Ketika kita mau berubah, siap untuk berubah, namun perubahan yang kita inginkan tidak sesuai yang diharapkan atau bahkan bertolak belakang dengan semua yang kita inginkan, sanggupkah kita bertahan? Mampukah kita menerima semua perubahan tersebut kemudian membalikkannya menjadi perubahan yang bermanfaat bagi kita? Diperlukan sebuah pribadi yang tangguh, pribadi yang siap dengan segala konsekuensi yang akan diterimanya dengan apa yang dia lakukan. Diperlukan pribadi yang matang, yang mampu mengubah kesedihan menjadi senyum bahagia, yang mampu menjadikan kekesalan menjadi kelapangan yang luas, yang mampu membuat keterbatasan menajadi anugrah yang takterbatas.
Sulit memang, ketika kita diminta membuat kesedihan menjadi senyum bahagia, ketika terpukul menjadikan sebuah tenaga untuk menjadi lebih kuat, ketika kita terjatuh menjadikan kita mampu berdiri lebih kuat, mengetahui yang membuat kita jatuh dan memperbaikinya. Ketika kita terpuruk, kita mampu membuatnya menjadi energi yang tak terbatas untuk bangkit mengejar harapan yang telah jauh beranjak dari tempat kita. Ketika kita memiliki banyak keterbatasan, kita mampu membuatnya menjadi sebuah anugrah yang tak terbatas, menjadi energi yang mampu melambungkan kita diatas manusia yang merasa dirinya tidak punya keterbatasan.

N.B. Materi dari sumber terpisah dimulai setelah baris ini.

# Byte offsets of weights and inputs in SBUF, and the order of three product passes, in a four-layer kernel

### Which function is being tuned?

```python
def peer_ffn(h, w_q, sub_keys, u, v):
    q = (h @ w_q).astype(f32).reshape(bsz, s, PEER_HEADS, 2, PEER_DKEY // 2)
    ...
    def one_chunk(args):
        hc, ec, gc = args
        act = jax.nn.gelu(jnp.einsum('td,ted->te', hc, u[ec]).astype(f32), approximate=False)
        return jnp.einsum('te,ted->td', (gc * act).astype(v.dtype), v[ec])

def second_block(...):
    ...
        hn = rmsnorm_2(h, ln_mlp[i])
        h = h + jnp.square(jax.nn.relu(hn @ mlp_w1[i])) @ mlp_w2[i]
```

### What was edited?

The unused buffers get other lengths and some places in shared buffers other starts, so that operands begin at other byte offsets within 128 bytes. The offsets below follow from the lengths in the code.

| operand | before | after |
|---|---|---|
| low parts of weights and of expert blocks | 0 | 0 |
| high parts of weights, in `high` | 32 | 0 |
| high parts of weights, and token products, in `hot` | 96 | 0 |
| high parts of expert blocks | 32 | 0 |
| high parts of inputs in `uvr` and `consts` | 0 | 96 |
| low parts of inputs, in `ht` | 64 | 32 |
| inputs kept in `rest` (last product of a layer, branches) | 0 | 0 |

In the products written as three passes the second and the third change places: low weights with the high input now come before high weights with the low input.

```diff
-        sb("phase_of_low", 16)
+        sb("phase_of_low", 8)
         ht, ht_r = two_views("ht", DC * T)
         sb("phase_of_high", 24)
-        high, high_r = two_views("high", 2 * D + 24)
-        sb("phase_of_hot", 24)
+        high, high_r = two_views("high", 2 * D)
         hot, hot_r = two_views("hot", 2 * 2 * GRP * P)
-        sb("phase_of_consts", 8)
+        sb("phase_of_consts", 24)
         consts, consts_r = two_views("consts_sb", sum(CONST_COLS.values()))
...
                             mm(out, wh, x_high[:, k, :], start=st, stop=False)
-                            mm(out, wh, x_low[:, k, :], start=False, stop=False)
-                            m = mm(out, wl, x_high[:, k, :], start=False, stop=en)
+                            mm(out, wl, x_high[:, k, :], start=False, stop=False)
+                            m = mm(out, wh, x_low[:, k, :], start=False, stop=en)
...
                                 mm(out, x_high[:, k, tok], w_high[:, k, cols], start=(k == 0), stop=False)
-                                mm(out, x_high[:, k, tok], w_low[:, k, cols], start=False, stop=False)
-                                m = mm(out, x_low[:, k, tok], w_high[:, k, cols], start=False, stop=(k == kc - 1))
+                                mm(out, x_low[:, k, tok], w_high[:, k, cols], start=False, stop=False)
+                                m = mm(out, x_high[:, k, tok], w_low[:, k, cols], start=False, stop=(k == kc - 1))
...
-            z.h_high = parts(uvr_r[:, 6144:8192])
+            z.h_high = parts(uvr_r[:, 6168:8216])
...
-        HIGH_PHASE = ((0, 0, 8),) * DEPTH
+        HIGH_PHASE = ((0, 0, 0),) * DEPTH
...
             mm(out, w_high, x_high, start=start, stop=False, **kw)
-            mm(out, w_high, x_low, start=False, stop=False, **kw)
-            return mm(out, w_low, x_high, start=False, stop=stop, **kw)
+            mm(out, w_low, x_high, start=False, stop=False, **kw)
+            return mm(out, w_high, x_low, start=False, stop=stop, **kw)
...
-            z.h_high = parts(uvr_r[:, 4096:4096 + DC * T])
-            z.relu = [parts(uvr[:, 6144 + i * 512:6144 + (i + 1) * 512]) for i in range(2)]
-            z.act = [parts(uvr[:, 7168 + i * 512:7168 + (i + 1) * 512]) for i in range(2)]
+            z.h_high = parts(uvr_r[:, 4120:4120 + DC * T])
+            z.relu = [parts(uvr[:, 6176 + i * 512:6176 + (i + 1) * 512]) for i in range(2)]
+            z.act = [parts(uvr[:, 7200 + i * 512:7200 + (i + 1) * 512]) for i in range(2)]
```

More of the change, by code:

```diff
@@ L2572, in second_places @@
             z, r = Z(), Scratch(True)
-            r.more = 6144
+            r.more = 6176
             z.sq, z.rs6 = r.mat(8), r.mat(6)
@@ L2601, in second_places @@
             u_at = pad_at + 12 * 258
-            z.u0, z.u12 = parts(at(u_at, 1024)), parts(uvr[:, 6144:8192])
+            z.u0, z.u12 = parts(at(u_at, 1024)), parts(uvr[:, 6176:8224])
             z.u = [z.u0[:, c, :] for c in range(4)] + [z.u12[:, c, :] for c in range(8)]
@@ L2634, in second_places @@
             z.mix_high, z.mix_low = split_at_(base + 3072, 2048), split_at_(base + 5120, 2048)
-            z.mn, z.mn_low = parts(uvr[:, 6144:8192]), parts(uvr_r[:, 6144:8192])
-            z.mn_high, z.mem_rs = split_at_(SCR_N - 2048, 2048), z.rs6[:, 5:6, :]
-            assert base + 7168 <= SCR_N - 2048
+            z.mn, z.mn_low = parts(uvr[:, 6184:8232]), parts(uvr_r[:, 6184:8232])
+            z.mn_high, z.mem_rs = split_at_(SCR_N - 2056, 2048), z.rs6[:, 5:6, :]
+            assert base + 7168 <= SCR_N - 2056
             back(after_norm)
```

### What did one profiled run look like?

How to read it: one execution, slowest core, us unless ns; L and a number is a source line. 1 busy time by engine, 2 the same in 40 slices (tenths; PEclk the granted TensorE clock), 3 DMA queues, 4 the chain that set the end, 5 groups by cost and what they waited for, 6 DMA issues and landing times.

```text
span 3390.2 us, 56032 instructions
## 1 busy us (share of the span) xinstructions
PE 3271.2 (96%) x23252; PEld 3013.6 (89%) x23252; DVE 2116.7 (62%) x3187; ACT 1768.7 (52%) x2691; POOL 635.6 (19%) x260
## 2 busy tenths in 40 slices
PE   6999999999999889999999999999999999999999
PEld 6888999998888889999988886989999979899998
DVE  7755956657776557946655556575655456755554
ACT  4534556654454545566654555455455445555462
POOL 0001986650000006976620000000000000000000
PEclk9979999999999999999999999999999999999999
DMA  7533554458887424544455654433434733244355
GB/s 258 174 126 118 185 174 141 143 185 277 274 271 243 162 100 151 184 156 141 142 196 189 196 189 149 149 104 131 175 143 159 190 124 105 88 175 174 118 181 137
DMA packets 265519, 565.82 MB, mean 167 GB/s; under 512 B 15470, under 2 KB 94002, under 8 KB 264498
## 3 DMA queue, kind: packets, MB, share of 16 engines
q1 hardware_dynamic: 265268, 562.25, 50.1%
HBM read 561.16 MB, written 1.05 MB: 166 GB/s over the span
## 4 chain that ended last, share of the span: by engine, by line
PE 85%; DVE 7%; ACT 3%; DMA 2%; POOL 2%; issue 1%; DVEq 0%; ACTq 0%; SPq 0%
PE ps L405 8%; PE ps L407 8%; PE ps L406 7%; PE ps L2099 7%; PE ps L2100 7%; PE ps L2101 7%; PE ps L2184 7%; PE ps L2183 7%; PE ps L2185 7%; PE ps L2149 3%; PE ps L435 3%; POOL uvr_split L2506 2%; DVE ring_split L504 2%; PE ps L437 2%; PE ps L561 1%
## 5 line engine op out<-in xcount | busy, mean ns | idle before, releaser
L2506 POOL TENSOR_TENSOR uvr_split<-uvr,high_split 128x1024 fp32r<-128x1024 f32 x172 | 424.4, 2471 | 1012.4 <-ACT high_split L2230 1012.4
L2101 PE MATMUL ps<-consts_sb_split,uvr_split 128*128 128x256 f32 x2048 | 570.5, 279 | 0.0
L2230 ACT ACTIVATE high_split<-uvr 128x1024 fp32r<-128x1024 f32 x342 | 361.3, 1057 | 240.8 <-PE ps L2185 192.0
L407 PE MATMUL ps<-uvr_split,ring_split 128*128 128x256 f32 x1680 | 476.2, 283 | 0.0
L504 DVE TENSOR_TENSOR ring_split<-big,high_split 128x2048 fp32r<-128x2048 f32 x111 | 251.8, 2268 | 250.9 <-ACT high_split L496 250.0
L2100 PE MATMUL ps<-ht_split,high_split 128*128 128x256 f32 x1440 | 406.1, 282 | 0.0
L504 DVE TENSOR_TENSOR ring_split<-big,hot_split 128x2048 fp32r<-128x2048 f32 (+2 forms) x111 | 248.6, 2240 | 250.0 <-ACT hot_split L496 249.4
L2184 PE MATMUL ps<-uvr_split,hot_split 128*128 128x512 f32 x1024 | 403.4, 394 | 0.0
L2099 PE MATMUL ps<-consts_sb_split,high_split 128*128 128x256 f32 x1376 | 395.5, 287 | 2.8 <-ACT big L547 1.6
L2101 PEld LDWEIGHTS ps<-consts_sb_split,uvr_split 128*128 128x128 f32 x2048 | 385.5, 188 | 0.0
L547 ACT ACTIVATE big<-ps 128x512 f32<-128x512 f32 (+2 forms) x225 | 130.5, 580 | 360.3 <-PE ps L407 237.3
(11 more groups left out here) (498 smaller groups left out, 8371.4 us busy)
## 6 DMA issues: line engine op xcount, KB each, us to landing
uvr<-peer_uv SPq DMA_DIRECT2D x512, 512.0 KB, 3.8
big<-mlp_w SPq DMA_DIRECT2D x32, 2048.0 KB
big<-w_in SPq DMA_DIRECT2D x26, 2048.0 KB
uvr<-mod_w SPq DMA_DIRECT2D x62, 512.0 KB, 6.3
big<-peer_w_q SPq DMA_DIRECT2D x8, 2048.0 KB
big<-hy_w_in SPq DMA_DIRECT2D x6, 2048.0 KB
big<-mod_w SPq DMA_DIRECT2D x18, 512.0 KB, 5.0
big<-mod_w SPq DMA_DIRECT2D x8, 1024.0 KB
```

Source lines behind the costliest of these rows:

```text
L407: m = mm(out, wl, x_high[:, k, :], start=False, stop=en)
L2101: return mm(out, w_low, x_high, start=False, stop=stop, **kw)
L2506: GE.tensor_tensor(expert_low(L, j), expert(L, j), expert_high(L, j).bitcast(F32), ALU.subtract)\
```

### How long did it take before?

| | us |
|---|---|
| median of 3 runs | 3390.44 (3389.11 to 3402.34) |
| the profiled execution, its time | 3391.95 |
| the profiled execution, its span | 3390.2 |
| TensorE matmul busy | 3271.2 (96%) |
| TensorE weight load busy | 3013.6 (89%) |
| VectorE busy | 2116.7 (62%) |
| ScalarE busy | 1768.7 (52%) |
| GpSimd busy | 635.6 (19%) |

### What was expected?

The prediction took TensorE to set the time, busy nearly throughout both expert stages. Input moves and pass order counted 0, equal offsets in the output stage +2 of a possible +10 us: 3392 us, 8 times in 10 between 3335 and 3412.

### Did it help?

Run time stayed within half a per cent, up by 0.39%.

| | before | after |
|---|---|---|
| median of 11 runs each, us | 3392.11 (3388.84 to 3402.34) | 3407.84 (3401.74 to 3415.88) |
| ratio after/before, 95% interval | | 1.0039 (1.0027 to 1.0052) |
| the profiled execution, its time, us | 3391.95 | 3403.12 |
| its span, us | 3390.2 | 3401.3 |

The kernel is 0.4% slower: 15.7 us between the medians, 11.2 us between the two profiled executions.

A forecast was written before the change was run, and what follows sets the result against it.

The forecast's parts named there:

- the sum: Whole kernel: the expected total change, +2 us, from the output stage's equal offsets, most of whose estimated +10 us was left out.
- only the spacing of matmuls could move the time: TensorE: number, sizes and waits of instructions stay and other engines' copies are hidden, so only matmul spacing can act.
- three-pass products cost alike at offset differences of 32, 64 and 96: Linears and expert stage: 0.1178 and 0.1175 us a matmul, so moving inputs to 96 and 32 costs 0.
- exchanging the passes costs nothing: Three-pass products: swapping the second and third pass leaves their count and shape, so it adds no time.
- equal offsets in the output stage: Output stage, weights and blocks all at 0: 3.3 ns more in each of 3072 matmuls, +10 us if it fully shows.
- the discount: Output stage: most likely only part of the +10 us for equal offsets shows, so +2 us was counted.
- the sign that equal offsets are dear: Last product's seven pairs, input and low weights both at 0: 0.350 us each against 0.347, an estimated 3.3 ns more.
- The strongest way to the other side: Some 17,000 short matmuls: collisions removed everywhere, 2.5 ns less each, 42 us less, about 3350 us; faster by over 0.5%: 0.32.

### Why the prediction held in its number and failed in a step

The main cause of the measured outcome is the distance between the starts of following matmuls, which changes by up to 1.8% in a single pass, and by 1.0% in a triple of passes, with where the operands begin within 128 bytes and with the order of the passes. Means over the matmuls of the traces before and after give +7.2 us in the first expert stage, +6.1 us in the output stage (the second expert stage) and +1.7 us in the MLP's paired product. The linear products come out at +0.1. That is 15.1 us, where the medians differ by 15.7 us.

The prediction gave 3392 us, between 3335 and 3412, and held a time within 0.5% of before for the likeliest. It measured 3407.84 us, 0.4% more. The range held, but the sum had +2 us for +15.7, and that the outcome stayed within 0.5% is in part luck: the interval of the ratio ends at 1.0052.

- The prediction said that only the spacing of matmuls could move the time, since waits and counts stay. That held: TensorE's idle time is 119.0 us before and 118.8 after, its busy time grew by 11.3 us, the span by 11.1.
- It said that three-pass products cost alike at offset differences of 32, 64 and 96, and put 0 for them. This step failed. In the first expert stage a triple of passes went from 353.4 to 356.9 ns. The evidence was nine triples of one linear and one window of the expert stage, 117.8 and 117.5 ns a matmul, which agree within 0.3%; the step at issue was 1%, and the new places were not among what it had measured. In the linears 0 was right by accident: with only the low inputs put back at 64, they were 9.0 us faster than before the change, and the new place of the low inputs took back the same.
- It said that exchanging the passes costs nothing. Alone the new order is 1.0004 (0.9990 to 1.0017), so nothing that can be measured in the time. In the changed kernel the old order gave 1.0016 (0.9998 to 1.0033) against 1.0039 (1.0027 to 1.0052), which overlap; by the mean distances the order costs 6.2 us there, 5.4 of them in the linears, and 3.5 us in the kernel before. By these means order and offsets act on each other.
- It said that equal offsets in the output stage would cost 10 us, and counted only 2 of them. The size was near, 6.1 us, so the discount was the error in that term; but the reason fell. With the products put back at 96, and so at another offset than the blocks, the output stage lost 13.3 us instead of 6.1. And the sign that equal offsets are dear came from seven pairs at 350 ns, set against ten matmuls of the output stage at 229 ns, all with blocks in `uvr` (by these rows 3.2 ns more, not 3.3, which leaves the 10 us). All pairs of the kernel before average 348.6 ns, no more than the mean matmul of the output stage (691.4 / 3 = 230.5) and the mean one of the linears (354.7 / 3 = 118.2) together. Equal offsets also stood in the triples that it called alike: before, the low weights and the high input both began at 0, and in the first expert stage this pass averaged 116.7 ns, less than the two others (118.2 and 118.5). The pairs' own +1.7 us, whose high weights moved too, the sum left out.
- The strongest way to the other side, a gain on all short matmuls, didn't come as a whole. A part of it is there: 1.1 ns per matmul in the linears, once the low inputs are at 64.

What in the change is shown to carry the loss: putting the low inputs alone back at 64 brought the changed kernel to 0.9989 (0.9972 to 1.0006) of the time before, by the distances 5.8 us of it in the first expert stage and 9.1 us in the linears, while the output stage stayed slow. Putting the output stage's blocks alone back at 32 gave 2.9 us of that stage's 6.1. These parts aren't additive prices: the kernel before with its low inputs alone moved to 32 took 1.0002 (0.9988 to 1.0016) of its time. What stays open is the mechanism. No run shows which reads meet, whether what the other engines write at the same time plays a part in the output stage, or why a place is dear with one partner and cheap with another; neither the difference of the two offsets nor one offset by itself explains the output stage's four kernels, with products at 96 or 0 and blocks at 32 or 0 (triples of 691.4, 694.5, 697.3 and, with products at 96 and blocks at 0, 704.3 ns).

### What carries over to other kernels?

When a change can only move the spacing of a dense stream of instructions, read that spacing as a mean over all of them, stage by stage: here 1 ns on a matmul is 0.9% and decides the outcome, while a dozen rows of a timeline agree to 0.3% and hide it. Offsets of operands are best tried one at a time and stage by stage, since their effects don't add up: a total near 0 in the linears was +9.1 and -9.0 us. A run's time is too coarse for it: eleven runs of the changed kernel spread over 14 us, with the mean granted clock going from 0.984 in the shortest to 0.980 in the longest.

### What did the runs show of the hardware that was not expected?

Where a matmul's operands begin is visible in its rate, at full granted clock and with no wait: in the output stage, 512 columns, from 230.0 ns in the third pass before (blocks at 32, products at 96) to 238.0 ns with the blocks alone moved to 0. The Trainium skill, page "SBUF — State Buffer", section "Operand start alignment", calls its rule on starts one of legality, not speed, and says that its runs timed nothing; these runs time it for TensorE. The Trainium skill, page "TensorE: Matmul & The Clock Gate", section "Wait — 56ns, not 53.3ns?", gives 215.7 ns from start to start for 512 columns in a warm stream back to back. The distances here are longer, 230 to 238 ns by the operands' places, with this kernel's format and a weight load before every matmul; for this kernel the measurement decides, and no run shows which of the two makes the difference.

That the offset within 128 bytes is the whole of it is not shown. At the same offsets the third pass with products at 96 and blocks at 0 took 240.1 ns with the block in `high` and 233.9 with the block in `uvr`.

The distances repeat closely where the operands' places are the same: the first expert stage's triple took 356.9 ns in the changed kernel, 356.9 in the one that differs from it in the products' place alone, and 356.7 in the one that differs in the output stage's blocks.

Teori memang tak semudah dengan praktek. Teori memang tak semudah dengan realita. Semua pasti ada errornya, tugas kita sendiri untuk memperkecil error itu menjadi sekecil mungkin hingga mendekati 0. Namun, semua juga punya tantangan yang t jarang membuta kita tak mampu bangkit, tak mampu untuk berdiri, bahkan tak mampu untuk berpikir apa yang akan dilakukan. Disinilah peran orang sekitar kita, orang yang sayang dengan kita dan juga orang kita sayang. Perkataan siapa lagi yang akan kita dengar selain perkataan orang yang kita sayang? Perkataan siapa lagi yang akan mampu membuat kita semangat lagi, membuat kita memiliki kekuatan kembali, membuta kita memiliki energi yang lebih dari cukup untuk bangkit kembali meraih apa yang menjadai tujuan kita, merubah diri kita menjadi lebih baik.
Tapi, jangan juga kau lupa dengan Sang Pencipta, yang menciptakan semua yang ada di dunia ini, termasuk perubahan itu sendiri, kesedihan itu, kehancuran itu, kebahagiaan itu, kesenangan itu. Mengadulah pada Dia, mengadulah pada-Nya. Kau akan temuka secercah harapan, menemukan oase di padang pasir, menemukan tempat berteduh dalam teriknya perjalaan hidup ini.
Tetaplah berjuang hingga kau tak sanggup mengartikan arti kata perjuangan itu sendiri. Tetaplah tegar, hingga kau tak sanggup untuk berjalan sendiri, tertunduk lemas dalam hidupmu. Tetaplah berharap, hingga harapan itu sendiri yang kan meninggalkanmu, hingga harapan itu sendiri yang telah jenuh denganmu. Dan tetaplah engkau percaya, bahwa perubahan apapun yang terjadi, kau seharusnya mampu mengatasinya, bahkan pastinya kau bis amengatasinya.